Lind writes: "Lesser politicians merely exaggerate or spread fear about what the opposing party would do if they took power in Congress. President Donald Trump is inventing specific pieces of legislation."
Donald Trump speaks to supporters at a rally. (photo: Chip Somodevilla/Getty Images)
09 October 18
A snowball of cascading exaggerations.
esser politicians merely exaggerate or spread fear about what the opposing party would do if they took power in Congress. President Donald Trump is inventing specific pieces of legislation.
Trump’s now rallying supporters by warning them that if Democrats take back the Senate, they’ll pass a bill written by Sen. Dianne Feinstein (D-CA) called the “Open Borders Bill.”
No such bill actually exists.
Here’s what Trump told a rally audience in Topeka, Kansas, on Saturday:
Today’s Democrats have embraced radical socialism and open borders. If you don’t have borders, you don’t have a country, folks, you don’t have a country. Every single Democrat in the US Senate has signed up for the Open Borders — and it’s a bill! It’s called the Open Borders Bill! What’s going on? And it’s written by — guess who — Dianne Feinstein.
Here is the part of Trump’s riff about Democrats that is correct: There is, in fact, a bill that Feinstein has written that every Democrat in the Senate has signed on to.
It is, of course, not called the Open Borders Bill, because it’s not actually about opening the borders at all. It’s called the Keep Families Together Act; it was written in June, during the height of the family separation crisis at the US-Mexico border, to stop the administration’s “zero tolerance” policy of criminally prosecuting parents who crossed into the US illegally and sending their children into the care of the Department of Health and Human Services.
Feinstein’s bill — probably by mistake — would have prevented parents from being arrested for serious crimes by the FBI, not just from getting separated at the border. But the good-faith critiques of the bill snowballed into an assertion on the right that Democrats were going to open the borders — and, furthermore, that that was the point.
How the Keep Families Together Act became the Open Borders Bill
On June 7, Feinstein introduced the Keep Families Together Act. Within days, it had been co-sponsored by every Democrat in the US Senate. The bill went nowhere — Sen. Chuck Grassley (R-IA) made no effort to move it through the Senate Judiciary Committee — and it existed mostly as a foil for Republican proposals to end family separation by allowing the government to keep families in immigration detention indefinitely.
The point of Feinstein’s bill was to end “zero tolerance” by prohibiting agents from separating parents from children, except in cases of abuse or endangerment.

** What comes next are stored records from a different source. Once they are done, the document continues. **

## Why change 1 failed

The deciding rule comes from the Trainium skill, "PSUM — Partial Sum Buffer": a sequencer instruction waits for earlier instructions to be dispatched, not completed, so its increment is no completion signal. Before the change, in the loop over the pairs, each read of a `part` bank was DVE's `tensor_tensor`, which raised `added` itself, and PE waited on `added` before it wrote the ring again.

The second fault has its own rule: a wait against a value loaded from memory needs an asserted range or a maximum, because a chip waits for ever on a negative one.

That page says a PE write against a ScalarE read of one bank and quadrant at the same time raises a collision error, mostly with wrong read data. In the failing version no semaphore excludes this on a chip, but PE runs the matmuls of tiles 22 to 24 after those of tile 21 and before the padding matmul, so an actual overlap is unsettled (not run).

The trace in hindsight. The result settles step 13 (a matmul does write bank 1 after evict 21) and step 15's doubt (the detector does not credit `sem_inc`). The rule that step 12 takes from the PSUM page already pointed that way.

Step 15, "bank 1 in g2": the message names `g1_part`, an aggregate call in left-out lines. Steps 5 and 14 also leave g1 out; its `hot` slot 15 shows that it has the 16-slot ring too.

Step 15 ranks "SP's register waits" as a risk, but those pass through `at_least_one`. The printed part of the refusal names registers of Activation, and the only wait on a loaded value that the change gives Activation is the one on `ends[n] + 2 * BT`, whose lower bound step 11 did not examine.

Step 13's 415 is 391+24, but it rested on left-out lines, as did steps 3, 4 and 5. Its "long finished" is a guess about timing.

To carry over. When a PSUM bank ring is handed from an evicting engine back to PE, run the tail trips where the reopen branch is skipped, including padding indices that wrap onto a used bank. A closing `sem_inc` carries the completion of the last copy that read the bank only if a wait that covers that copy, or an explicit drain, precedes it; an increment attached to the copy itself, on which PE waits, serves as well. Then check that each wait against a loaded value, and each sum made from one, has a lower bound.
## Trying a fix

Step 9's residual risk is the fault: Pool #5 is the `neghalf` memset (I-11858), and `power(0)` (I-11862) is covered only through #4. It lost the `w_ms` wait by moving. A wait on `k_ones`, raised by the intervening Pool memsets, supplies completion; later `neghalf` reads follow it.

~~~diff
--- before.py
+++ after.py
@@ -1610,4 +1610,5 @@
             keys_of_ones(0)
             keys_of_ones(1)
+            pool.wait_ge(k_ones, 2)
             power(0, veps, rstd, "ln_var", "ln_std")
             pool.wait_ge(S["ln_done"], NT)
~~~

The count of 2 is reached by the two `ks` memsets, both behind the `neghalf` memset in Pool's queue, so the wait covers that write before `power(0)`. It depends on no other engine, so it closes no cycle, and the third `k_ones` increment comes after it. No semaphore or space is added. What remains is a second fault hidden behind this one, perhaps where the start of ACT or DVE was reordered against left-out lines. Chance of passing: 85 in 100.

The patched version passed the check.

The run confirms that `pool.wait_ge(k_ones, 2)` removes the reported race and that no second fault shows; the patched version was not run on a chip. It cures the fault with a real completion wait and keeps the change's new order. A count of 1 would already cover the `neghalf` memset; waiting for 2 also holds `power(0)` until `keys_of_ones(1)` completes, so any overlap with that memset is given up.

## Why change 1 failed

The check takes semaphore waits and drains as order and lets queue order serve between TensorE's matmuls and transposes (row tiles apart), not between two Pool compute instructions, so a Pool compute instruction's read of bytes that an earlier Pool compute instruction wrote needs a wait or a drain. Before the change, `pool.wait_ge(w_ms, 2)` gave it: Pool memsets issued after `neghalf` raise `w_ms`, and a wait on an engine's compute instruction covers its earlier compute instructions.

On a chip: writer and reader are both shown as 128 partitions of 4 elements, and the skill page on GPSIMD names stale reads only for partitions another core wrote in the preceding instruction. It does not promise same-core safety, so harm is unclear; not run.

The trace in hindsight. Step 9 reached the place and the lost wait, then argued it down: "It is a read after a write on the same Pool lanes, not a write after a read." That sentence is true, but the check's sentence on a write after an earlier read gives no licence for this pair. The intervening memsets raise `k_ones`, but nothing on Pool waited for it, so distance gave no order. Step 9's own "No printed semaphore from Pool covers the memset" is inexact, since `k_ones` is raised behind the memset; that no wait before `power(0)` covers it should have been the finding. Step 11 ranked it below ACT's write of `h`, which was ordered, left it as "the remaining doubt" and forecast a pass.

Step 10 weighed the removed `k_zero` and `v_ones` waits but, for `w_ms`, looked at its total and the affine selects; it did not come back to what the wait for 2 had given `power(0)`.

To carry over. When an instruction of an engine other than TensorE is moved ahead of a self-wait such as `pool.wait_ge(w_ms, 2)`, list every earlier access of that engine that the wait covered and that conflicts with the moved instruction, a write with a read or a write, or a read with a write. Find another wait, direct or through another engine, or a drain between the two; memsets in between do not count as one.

As written, though, it didn’t apply just to Border Patrol officers’ apprehension of families or to the prosecution of parents for misdemeanor immigration violations. Under the bill, no agent of the Department of Homeland Security, the Department of Health and Human Services, or the Department of Justice would be able to separate a parent from children anywhere within 100 miles of a US border.
In other words, as Gabriel Malor pointed out in an article for the Federalist, “The proposed law would apply with equal force to, say, FBI agents (part of DOJ), Secret Service agents (part of DHS), and Centers for Disease Control officers (part of HHS) in the exercise of their everyday duties.”
That includes arresting people for serious crimes, since adults can’t be taken into criminal custody with their children. (This was the whole reason “zero tolerance” led to family separation to begin with). And the 100-mile zone legally defined as the “border” encompasses nearly two-thirds of the US population.
It’s impossible to recognize an accurate critique — that Democrats had (probably accidentally) written a bill that would protect parents from federal arrest in much of the US — in Trump’s attacks on the “Open Borders Bill.” But there was a seed of truth inside a snowballing exaggeration about what the bill would do, and what Democrats’ intention was in drafting it. Here’s a timeline of that evolution:
From there, Trump’s only innovation was to lie about the name of the bill. In doing so, of course, he cemented both the idea that Feinstein’s bill would actually “open the borders” (i.e., prevent apprehension of any unauthorized immigrant entering the US) and the idea that this was intentional.
It fits ever so neatly into Trump’s closing electoral argument, that he and Republicans are the only thing standing between America and mob rule. But thanks to the game of attack-ad telephone, Trump’s claims bear so little resemblance to reality that it almost feels academic to point out their distant ancestor in truth.